▸ Exercise brief
Below are the records; copy out every line that holds the word "they".

###

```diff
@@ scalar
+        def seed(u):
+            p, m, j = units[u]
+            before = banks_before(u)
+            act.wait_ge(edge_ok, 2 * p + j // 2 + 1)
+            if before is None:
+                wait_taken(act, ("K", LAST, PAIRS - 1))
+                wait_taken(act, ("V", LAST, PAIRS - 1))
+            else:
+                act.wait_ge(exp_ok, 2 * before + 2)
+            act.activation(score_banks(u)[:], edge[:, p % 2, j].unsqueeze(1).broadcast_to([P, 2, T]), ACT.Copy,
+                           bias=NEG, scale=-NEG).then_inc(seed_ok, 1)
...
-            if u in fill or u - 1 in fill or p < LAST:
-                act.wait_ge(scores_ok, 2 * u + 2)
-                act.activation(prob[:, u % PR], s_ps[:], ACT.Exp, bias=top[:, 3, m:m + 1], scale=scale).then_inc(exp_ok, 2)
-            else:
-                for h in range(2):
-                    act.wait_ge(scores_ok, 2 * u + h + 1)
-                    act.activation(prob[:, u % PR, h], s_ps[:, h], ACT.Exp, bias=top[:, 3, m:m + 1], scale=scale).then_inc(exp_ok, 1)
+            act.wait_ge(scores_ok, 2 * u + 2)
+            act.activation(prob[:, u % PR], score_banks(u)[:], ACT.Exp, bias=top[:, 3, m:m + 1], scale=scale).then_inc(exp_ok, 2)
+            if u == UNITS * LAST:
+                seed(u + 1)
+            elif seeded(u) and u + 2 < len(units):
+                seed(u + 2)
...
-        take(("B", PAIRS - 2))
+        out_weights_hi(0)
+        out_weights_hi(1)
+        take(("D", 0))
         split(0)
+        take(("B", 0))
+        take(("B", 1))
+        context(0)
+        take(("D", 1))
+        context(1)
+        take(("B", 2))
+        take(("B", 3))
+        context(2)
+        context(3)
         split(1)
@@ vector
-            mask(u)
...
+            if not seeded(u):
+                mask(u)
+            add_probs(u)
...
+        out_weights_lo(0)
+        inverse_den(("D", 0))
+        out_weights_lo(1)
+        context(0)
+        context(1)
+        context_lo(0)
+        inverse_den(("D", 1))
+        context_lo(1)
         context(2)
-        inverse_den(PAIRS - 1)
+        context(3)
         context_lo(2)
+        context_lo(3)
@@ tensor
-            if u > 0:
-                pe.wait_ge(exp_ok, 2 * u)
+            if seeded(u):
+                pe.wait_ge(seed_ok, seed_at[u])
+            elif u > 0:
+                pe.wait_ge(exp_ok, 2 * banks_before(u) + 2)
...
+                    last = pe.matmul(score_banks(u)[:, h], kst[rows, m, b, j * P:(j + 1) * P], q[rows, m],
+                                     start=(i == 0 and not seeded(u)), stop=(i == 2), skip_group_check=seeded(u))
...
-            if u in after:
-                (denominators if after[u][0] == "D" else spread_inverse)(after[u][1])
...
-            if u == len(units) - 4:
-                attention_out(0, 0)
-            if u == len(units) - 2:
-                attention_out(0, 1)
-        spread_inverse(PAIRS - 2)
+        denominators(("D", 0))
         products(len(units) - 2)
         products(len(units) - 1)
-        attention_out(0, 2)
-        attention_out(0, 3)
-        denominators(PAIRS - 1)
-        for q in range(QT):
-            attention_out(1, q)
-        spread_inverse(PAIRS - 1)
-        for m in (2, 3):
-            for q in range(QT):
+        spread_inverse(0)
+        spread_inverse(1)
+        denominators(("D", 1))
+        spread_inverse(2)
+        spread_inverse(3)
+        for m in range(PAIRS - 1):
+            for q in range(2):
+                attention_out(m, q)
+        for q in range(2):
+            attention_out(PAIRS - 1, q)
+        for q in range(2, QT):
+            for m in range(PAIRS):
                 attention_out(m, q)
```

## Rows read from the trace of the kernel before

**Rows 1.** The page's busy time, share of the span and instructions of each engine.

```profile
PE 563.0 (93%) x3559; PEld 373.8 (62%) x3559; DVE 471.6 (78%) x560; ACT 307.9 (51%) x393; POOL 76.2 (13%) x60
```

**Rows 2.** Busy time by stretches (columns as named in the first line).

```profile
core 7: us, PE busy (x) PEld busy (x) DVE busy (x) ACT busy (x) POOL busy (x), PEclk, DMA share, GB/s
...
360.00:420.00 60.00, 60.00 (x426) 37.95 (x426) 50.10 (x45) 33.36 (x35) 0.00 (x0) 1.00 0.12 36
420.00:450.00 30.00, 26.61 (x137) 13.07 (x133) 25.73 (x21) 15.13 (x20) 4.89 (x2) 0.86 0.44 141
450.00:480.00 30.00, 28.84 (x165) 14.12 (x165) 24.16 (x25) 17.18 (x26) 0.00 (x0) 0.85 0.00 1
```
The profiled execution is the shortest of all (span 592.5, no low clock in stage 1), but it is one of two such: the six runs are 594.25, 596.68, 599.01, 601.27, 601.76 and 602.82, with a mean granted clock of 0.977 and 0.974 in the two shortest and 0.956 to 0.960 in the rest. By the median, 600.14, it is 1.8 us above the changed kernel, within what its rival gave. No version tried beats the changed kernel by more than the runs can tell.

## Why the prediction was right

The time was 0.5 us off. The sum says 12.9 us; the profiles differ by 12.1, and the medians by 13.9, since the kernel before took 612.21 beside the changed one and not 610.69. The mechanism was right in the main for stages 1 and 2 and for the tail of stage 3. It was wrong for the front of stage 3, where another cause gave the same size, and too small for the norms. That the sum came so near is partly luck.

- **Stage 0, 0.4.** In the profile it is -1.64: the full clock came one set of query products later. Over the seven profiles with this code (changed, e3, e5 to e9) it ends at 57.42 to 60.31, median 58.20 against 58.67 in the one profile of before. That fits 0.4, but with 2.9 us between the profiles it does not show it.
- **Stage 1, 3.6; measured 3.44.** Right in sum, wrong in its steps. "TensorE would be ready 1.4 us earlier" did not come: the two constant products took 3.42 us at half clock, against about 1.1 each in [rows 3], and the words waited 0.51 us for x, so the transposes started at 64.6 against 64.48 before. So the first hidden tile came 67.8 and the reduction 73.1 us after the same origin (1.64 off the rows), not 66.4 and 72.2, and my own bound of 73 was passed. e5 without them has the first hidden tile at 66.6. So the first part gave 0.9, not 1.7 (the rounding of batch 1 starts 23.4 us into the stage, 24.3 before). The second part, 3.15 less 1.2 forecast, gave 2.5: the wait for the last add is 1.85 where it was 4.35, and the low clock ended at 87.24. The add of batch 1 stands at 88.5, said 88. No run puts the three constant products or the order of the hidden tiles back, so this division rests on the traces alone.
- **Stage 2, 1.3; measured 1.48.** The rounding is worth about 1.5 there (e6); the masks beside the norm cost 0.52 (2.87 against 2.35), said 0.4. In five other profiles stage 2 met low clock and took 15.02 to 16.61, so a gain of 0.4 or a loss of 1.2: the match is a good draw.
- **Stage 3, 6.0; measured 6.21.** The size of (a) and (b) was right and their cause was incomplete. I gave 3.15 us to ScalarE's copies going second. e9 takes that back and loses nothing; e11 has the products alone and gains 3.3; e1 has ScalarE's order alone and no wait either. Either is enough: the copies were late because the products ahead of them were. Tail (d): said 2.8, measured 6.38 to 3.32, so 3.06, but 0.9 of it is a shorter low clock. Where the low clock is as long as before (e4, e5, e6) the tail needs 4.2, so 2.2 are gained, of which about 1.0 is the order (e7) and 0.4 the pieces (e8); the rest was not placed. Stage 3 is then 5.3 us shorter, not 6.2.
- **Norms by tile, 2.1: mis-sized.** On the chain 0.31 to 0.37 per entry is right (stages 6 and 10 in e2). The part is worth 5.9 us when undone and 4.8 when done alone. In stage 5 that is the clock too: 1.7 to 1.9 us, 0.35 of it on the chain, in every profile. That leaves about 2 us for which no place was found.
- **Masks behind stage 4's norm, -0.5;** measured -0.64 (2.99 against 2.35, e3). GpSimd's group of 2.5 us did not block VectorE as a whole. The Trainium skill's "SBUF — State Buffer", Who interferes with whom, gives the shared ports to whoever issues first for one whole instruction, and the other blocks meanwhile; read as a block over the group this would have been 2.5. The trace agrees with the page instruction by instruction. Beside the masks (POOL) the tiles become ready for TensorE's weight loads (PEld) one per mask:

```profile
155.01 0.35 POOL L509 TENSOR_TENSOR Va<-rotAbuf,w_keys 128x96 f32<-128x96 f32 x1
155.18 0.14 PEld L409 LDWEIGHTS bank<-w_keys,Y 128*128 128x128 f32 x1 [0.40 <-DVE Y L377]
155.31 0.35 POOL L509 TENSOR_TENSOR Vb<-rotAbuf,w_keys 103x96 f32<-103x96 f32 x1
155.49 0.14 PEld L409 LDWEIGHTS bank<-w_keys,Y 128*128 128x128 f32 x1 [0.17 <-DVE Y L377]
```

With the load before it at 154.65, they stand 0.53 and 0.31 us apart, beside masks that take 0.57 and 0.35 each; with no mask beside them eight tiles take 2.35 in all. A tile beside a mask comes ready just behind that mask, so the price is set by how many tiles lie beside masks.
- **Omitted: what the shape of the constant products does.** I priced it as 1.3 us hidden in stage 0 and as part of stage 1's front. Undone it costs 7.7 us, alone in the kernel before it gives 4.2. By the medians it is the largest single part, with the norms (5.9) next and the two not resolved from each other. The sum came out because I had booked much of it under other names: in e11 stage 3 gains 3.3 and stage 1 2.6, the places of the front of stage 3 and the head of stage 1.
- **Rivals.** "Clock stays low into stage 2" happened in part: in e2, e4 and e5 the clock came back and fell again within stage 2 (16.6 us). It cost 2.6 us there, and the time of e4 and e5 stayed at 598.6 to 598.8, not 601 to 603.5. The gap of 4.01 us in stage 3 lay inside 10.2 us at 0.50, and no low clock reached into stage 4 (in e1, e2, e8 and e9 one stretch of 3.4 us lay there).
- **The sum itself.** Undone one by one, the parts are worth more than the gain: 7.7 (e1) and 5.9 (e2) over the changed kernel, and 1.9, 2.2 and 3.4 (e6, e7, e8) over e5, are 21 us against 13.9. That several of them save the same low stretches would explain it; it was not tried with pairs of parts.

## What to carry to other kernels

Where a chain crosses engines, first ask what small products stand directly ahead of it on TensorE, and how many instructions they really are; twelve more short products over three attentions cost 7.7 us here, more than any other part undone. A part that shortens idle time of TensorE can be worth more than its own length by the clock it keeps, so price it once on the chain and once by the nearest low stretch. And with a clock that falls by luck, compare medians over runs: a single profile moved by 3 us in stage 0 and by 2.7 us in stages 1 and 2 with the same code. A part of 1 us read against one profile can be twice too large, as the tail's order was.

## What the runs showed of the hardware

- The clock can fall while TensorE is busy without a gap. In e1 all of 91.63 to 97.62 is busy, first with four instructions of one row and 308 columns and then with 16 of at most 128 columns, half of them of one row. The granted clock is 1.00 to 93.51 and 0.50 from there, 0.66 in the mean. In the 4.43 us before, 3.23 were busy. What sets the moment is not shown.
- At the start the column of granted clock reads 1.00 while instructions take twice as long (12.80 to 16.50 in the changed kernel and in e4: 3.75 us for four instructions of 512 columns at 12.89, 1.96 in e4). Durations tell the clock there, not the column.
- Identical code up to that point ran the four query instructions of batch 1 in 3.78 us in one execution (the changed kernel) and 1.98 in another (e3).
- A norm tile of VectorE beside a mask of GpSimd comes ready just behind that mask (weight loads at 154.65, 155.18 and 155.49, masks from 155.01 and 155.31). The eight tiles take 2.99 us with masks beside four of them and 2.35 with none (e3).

###

▸ Output
With the load before it at 154.65, they stand 0.53 and 0.31 us apart, beside masks that take 0.57 and 0.35 each; with no mask beside them eight tiles take 2.35 in all. A tile beside a mask comes ready just behind that mask, so the price is set by how many tiles lie beside masks.
Where a chain crosses engines, first ask what small products stand directly ahead of it on TensorE, and how many instructions they really are; twelve more short products over three attentions cost 7.7 us here, more than any other part undone. A part that shortens idle time of TensorE can be worth more than its own length by the clock it keeps, so price it once on the chain and once by the nearest low stretch. And with a clock that falls by luck, compare medians over runs: a single profile moved by 3 us in stage 0 and by 2.7 us in stages 1 and 2 with the same code. A part of 1 us read against one profile can be twice too large, as the tail's order was.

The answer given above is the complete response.